Currently, Ghana has a 'golden era' of athletes; Benjamin Azamati, Joseph Paul Amoah, Deborah Acquah, and Abigail Kwarteng, setting ablaze track and field. The quartet have set new national records in the current NCAA season and with this year's World Athletics Championships and Commonwealth Games fast approaching, Fuseini has urged the government to be proactive to help the athletes annex Gold medals for the country.
"Most of the athletes after completing school, stop sports because they need to feed themselves and pay bills. They can't use the small money they earn to pay for bills, pay for training facilities and coaches. That's why many [Ghanaian] athletes in the US don't continue after completing school.
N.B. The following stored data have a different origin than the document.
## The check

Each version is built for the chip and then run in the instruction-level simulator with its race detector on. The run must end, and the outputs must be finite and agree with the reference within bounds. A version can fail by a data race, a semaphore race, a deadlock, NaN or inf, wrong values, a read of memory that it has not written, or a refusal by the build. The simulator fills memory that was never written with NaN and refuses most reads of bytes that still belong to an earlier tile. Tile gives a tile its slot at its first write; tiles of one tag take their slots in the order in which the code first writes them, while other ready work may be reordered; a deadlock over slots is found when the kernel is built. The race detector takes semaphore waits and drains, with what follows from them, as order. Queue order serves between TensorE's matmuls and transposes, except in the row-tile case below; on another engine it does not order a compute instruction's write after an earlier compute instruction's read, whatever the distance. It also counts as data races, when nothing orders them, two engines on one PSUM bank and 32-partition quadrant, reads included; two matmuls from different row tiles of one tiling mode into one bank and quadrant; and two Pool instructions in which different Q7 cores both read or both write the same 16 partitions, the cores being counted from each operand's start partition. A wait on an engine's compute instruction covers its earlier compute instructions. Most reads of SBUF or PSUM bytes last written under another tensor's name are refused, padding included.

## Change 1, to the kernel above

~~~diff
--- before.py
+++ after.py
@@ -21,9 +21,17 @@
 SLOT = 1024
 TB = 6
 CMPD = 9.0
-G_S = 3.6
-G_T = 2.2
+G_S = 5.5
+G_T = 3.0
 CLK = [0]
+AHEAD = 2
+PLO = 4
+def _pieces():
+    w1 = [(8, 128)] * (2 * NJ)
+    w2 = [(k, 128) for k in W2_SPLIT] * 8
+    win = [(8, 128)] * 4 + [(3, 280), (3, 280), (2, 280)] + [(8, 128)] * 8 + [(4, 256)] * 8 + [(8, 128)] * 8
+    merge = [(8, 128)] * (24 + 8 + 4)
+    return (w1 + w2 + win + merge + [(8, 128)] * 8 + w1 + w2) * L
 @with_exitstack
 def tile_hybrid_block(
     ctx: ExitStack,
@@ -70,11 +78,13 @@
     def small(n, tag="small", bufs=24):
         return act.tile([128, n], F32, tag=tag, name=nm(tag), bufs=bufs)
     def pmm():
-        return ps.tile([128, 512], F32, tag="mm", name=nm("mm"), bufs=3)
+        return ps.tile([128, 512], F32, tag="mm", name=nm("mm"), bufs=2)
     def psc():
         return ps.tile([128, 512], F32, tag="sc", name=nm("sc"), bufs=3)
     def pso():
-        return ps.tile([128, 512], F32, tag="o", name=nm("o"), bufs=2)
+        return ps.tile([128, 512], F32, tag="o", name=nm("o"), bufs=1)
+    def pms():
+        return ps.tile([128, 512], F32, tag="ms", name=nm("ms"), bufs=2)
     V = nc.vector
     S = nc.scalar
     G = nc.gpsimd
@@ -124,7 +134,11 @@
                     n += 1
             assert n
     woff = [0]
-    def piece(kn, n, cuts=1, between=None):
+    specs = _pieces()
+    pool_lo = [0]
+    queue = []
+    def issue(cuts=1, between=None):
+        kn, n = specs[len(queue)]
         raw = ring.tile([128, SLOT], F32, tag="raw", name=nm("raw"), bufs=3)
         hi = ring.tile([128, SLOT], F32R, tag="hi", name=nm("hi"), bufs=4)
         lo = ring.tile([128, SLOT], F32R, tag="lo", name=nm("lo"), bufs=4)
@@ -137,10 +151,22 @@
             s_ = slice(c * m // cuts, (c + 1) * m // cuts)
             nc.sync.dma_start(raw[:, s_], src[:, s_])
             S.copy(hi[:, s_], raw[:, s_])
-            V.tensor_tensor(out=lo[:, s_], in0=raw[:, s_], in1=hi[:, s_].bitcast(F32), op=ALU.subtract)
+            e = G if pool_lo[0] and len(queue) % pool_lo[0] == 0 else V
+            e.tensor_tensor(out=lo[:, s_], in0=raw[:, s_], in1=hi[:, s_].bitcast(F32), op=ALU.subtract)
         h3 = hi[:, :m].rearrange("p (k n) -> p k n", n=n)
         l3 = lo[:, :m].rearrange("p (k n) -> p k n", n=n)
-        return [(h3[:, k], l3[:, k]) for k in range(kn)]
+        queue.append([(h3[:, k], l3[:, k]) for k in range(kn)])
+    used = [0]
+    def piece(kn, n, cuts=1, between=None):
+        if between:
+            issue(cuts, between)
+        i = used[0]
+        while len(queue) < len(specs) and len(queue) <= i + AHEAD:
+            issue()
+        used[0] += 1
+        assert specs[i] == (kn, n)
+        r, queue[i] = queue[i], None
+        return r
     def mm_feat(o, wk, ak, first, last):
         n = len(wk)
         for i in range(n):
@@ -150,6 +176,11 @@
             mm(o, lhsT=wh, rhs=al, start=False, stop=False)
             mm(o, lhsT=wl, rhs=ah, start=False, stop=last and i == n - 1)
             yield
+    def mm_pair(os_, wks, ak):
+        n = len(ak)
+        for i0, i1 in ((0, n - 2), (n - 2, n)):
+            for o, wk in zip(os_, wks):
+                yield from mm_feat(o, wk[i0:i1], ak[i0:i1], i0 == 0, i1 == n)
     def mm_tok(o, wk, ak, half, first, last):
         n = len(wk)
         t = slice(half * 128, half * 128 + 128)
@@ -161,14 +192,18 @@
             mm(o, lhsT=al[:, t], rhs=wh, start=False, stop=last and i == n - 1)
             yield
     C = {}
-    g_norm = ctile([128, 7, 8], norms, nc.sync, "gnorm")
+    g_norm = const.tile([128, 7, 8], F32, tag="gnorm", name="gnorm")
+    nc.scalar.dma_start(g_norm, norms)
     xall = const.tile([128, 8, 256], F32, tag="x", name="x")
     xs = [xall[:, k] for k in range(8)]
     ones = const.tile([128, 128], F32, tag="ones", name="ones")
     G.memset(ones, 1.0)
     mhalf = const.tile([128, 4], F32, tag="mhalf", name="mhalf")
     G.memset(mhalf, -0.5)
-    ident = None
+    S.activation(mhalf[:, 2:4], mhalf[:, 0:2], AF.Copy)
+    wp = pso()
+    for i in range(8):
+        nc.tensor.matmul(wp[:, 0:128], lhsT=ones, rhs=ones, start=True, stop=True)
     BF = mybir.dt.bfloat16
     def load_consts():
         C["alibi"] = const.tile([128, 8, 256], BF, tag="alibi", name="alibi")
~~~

"But if you look at other countries, like what Nigeria did with Blessing Okagbare, who was supported with $120,000 by the Nigerian government when she completed school. That was the seed money she used and look at how she has propelled Nigerian athletics.
"If we as a state can also support these our athletes to prevent them from working, by providing them with 5,000 a month and say 'don't work, you train between June to August. Get your coaches and enter the competitions you want to enter, but we want you to give us results at the Olympic Games, World Championships and Commonwealth Games. If you don't get the results for us, next time, we won't support you with that kind of funding'," Fuseini said on the JoySports Link.
Azamati and Acquah are only the first Ghanaian athletes to occupy number one and two of their respective disciplines simultaneously, and with the Commonwealth Games as well as world championships on the horizon, Ghana has the best opportunity to end a 56-year wait for a gold medal.
The quest to drive state support starts on May 10, 2022 as JoySports hosts a roundtable with stakeholders and athletes, to carve a strategy for Ghana's gold chase.